Print, exactly and completely, every entry in the data.
━━━━━ Records for this exercise
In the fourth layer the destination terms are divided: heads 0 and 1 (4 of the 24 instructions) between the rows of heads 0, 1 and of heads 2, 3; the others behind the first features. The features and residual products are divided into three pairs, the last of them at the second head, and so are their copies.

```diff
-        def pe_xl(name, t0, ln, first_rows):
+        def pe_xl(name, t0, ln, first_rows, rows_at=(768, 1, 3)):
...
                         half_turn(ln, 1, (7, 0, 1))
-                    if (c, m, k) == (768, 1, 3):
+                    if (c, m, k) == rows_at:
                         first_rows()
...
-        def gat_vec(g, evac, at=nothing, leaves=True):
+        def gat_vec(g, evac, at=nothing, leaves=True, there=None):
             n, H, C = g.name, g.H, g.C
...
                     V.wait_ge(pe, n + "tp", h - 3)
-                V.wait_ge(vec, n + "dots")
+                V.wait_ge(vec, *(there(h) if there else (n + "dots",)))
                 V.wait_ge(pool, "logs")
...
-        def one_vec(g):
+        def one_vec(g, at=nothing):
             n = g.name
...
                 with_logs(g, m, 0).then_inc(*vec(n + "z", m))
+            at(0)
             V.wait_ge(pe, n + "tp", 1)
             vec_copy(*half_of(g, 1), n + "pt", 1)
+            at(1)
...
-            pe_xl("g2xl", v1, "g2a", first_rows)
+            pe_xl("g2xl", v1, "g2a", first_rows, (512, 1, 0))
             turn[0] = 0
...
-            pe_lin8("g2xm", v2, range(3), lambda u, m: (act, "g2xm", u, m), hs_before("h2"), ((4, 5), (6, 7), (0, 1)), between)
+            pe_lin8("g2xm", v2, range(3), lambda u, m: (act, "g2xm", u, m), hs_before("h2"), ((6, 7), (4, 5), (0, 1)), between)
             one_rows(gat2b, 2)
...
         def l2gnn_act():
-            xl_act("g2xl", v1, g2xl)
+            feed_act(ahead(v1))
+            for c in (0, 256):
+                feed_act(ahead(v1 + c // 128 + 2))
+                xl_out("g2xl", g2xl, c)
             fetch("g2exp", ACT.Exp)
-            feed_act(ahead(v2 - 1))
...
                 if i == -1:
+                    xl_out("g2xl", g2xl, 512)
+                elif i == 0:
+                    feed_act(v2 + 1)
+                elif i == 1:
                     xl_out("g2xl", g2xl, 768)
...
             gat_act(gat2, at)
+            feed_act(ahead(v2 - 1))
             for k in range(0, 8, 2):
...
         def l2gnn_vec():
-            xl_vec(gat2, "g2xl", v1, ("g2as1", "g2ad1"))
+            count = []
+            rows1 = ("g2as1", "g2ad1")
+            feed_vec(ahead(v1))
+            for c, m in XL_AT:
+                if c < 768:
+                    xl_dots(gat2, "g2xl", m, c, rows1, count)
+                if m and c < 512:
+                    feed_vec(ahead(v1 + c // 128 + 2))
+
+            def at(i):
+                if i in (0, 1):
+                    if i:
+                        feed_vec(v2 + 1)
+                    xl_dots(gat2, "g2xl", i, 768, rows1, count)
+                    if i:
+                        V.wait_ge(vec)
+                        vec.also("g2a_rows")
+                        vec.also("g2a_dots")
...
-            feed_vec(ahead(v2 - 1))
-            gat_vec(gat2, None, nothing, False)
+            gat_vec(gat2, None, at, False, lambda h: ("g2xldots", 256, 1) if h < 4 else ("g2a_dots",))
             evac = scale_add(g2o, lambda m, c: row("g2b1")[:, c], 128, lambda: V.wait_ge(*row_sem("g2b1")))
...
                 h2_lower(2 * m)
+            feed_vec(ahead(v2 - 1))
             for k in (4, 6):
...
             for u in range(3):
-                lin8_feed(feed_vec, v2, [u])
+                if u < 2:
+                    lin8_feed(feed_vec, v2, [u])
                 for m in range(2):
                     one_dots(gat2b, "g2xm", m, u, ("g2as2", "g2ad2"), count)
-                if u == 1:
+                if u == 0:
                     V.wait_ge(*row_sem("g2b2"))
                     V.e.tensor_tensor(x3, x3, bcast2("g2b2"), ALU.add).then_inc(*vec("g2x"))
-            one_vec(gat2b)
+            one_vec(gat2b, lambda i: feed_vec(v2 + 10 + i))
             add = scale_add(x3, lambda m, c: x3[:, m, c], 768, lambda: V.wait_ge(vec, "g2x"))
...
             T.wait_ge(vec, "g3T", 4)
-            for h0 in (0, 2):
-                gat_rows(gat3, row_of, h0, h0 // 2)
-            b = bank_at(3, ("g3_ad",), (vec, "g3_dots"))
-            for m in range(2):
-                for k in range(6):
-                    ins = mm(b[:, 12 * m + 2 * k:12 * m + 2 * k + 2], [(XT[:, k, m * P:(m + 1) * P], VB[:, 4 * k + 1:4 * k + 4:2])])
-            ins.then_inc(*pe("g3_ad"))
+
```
━━━━━━━━━━
Your response:
In the fourth layer the destination terms are divided: heads 0 and 1 (4 of the 24 instructions) between the rows of heads 0, 1 and of heads 2, 3; the others behind the first features. The features and residual products are divided into three pairs, the last of them at the second head, and so are their copies.

```diff
-        def pe_xl(name, t0, ln, first_rows):
+        def pe_xl(name, t0, ln, first_rows, rows_at=(768, 1, 3)):
...
                         half_turn(ln, 1, (7, 0, 1))
-                    if (c, m, k) == (768, 1, 3):
+                    if (c, m, k) == rows_at:
                         first_rows()
...
-        def gat_vec(g, evac, at=nothing, leaves=True):
+        def gat_vec(g, evac, at=nothing, leaves=True, there=None):
             n, H, C = g.name, g.H, g.C
...
                     V.wait_ge(pe, n + "tp", h - 3)
-                V.wait_ge(vec, n + "dots")
+                V.wait_ge(vec, *(there(h) if there else (n + "dots",)))
                 V.wait_ge(pool, "logs")
...
-        def one_vec(g):
+        def one_vec(g, at=nothing):
             n = g.name
...
                 with_logs(g, m, 0).then_inc(*vec(n + "z", m))
+            at(0)
             V.wait_ge(pe, n + "tp", 1)
             vec_copy(*half_of(g, 1), n + "pt", 1)
+            at(1)
...
-            pe_xl("g2xl", v1, "g2a", first_rows)
+            pe_xl("g2xl", v1, "g2a", first_rows, (512, 1, 0))
             turn[0] = 0
...
-            pe_lin8("g2xm", v2, range(3), lambda u, m: (act, "g2xm", u, m), hs_before("h2"), ((4, 5), (6, 7), (0, 1)), between)
+            pe_lin8("g2xm", v2, range(3), lambda u, m: (act, "g2xm", u, m), hs_before("h2"), ((6, 7), (4, 5), (0, 1)), between)
             one_rows(gat2b, 2)
...
         def l2gnn_act():
-            xl_act("g2xl", v1, g2xl)
+            feed_act(ahead(v1))
+            for c in (0, 256):
+                feed_act(ahead(v1 + c // 128 + 2))
+                xl_out("g2xl", g2xl, c)
             fetch("g2exp", ACT.Exp)
-            feed_act(ahead(v2 - 1))
...
                 if i == -1:
+                    xl_out("g2xl", g2xl, 512)
+                elif i == 0:
+                    feed_act(v2 + 1)
+                elif i == 1:
                     xl_out("g2xl", g2xl, 768)
...
             gat_act(gat2, at)
+            feed_act(ahead(v2 - 1))
             for k in range(0, 8, 2):
...
         def l2gnn_vec():
-            xl_vec(gat2, "g2xl", v1, ("g2as1", "g2ad1"))
+            count = []
+            rows1 = ("g2as1", "g2ad1")
+            feed_vec(ahead(v1))
+            for c, m in XL_AT:
+                if c < 768:
+                    xl_dots(gat2, "g2xl", m, c, rows1, count)
+                if m and c < 512:
+                    feed_vec(ahead(v1 + c // 128 + 2))
+
+            def at(i):
+                if i in (0, 1):
+                    if i:
+                        feed_vec(v2 + 1)
+                    xl_dots(gat2, "g2xl", i, 768, rows1, count)
+                    if i:
+                        V.wait_ge(vec)
+                        vec.also("g2a_rows")
+                        vec.also("g2a_dots")
...
-            feed_vec(ahead(v2 - 1))
-            gat_vec(gat2, None, nothing, False)
+            gat_vec(gat2, None, at, False, lambda h: ("g2xldots", 256, 1) if h < 4 else ("g2a_dots",))
             evac = scale_add(g2o, lambda m, c: row("g2b1")[:, c], 128, lambda: V.wait_ge(*row_sem("g2b1")))
...
                 h2_lower(2 * m)
+            feed_vec(ahead(v2 - 1))
             for k in (4, 6):
...
             for u in range(3):
-                lin8_feed(feed_vec, v2, [u])
+                if u < 2:
+                    lin8_feed(feed_vec, v2, [u])
                 for m in range(2):
                     one_dots(gat2b, "g2xm", m, u, ("g2as2", "g2ad2"), count)
-                if u == 1:
+                if u == 0:
                     V.wait_ge(*row_sem("g2b2"))
                     V.e.tensor_tensor(x3, x3, bcast2("g2b2"), ALU.add).then_inc(*vec("g2x"))
-            one_vec(gat2b)
+            one_vec(gat2b, lambda i: feed_vec(v2 + 10 + i))
             add = scale_add(x3, lambda m, c: x3[:, m, c], 768, lambda: V.wait_ge(vec, "g2x"))
...
             T.wait_ge(vec, "g3T", 4)
-            for h0 in (0, 2):
-                gat_rows(gat3, row_of, h0, h0 // 2)
-            b = bank_at(3, ("g3_ad",), (vec, "g3_dots"))
-            for m in range(2):
-                for k in range(6):
-                    ins = mm(b[:, 12 * m + 2 * k:12 * m + 2 * k + 2], [(XT[:, k, m * P:(m + 1) * P], VB[:, 4 * k + 1:4 * k + 4:2])])
-            ins.then_inc(*pe("g3_ad"))
+
```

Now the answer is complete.